A novel importance scores based variable selection approach and validation using a MIR and NIR dataset

Spectrochim Acta A Mol Biomol Spectrosc. 2025 Jan 4:330:125701. doi: 10.1016/j.saa.2025.125701. Online ahead of print.

Abstract

Variable selection is important in spectral analysis for improving interpretation quality and accuracy. This study introduces a novel variable selection process, named "VMHBSC", which consists of six steps, with each letter representing one step. To demonstrate its process and advantages, two datasets were employed, a mid-infrared spectral (MIR) dataset (234 × 7468, sample number × variables) of Chenpi samples (a traditional Chinese medicinal material derived from the dried peel of mature tangerines) and a near-infrared spectral (NIR) dataset (16000 × 256) for modeling competition.

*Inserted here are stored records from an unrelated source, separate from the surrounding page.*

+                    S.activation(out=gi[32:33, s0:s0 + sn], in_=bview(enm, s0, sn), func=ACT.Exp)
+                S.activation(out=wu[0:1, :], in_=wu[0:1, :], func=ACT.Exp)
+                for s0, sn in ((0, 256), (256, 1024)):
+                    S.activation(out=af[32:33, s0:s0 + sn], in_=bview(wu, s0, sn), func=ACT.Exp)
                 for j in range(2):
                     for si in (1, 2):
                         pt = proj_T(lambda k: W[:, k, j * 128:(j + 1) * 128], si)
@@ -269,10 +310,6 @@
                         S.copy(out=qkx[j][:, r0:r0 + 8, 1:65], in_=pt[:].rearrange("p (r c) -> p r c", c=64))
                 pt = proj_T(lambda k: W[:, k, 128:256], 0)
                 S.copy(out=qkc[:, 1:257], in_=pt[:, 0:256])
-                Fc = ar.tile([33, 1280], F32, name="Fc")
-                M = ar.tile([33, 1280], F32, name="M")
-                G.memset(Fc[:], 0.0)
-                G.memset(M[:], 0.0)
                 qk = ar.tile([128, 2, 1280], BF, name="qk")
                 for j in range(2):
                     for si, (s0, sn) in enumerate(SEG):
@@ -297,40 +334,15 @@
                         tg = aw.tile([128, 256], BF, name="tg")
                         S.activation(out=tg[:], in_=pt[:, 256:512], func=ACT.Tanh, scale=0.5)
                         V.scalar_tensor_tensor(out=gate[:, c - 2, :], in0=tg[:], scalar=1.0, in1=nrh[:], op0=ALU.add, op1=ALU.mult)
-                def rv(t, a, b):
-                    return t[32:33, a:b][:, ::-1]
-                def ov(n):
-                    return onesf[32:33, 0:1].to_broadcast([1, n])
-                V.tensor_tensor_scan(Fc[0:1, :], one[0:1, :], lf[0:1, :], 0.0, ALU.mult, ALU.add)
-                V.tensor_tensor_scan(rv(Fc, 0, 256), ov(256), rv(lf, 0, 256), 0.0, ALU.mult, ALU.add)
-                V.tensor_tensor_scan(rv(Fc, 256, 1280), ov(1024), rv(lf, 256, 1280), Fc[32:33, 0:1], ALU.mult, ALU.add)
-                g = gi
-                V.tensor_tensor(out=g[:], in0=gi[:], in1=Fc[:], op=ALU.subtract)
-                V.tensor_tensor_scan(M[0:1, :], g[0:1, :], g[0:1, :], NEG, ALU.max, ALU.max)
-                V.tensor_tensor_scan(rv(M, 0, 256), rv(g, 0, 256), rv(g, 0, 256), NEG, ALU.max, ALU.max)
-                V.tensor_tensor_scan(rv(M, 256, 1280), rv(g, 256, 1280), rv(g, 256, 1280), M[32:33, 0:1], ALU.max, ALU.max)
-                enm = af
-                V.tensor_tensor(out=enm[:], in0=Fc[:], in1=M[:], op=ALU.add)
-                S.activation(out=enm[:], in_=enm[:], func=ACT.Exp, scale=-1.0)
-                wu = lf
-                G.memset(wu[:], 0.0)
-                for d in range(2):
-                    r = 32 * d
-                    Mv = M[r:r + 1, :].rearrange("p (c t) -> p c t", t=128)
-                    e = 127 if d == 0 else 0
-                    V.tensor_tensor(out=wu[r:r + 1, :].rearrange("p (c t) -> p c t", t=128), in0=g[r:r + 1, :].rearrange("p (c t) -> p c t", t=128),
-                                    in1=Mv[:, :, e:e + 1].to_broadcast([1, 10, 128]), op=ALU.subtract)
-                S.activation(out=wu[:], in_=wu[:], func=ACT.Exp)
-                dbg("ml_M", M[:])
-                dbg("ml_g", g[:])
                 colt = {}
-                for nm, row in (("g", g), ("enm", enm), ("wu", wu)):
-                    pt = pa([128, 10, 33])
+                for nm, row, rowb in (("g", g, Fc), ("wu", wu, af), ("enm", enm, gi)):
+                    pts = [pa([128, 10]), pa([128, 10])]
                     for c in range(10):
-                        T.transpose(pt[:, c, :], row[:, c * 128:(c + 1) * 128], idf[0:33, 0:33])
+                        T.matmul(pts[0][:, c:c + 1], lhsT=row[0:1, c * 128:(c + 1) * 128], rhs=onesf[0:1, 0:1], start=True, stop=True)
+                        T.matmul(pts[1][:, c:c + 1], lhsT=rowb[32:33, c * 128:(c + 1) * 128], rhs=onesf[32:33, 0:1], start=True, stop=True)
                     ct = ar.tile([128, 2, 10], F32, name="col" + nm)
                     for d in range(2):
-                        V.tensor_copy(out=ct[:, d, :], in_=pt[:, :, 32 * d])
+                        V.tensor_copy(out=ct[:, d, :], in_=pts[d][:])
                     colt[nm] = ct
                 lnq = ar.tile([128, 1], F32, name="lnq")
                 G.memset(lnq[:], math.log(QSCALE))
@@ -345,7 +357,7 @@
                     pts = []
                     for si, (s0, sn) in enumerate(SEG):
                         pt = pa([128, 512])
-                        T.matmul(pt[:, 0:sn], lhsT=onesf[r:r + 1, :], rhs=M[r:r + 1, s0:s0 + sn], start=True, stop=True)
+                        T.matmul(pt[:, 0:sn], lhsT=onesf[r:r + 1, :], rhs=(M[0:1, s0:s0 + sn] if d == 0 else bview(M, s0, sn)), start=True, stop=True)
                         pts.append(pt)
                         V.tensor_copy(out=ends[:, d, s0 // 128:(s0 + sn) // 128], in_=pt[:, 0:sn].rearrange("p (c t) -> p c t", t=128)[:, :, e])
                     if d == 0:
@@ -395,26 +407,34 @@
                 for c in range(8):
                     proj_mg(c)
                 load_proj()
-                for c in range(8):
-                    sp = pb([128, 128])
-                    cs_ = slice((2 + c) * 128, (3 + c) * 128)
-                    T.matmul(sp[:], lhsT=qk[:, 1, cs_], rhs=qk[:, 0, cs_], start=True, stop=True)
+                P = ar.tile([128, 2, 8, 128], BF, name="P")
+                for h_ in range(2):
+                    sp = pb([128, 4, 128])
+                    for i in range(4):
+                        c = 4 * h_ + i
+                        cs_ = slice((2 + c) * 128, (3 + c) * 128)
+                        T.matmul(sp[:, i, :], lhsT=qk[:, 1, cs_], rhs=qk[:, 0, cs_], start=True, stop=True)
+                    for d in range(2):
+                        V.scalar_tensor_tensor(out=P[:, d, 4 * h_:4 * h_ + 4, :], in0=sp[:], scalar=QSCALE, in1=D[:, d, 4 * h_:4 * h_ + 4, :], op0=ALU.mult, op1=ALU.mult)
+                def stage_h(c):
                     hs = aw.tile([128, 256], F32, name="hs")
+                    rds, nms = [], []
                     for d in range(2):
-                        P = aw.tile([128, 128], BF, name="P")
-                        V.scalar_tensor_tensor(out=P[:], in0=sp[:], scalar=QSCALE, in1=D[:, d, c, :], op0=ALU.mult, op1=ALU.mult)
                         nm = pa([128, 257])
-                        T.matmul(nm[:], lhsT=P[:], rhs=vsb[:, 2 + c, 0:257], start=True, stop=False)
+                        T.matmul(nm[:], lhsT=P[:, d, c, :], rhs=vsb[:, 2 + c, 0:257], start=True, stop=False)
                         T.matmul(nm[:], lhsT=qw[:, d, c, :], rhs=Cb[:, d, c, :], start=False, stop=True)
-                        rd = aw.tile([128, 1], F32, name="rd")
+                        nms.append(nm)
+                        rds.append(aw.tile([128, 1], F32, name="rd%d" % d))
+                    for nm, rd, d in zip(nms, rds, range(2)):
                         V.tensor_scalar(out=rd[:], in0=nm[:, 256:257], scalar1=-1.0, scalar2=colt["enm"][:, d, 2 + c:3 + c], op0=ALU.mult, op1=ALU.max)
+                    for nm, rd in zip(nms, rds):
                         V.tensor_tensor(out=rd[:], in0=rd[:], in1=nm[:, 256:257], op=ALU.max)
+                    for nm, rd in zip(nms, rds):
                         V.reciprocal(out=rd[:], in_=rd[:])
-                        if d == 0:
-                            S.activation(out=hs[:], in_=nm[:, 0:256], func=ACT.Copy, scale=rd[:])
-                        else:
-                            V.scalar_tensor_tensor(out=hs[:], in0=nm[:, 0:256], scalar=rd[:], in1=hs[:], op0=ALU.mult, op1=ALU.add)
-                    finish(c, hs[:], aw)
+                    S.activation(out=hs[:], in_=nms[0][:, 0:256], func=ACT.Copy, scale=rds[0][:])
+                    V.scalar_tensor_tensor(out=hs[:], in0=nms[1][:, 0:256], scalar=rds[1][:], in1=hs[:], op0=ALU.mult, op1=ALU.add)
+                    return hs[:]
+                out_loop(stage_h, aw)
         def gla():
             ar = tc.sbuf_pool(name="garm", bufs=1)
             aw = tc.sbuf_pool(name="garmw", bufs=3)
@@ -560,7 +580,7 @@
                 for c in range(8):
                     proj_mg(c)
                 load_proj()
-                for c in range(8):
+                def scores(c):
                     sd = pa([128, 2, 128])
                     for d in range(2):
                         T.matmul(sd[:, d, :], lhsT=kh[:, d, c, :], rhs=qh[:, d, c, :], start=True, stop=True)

In the MIR dataset, VMHBSC selected 3 important variables from all 7468 variables, and models established using Decision Trees (DT), Gradient Boosting Decision Tree (GBDT), and Extreme Gradient Boosting (XGBoost) achieved higher accuracy compared to models using other variable selection methods. For the NIR dataset, VMHBSC selected 24 important variables from all 256 variables. Based on these 24 common variables, three hybrid models (VMHBSC-DT, VMHBSC-GBDT and VMHBSC-XGBoost) were also established and shown stable performance. These findings indicate the effectiveness of the VMHBSC process in enhancing model performance and robustness.

Keywords: Discriminate analysis; Machine learning; VMHBSC; Variable selection.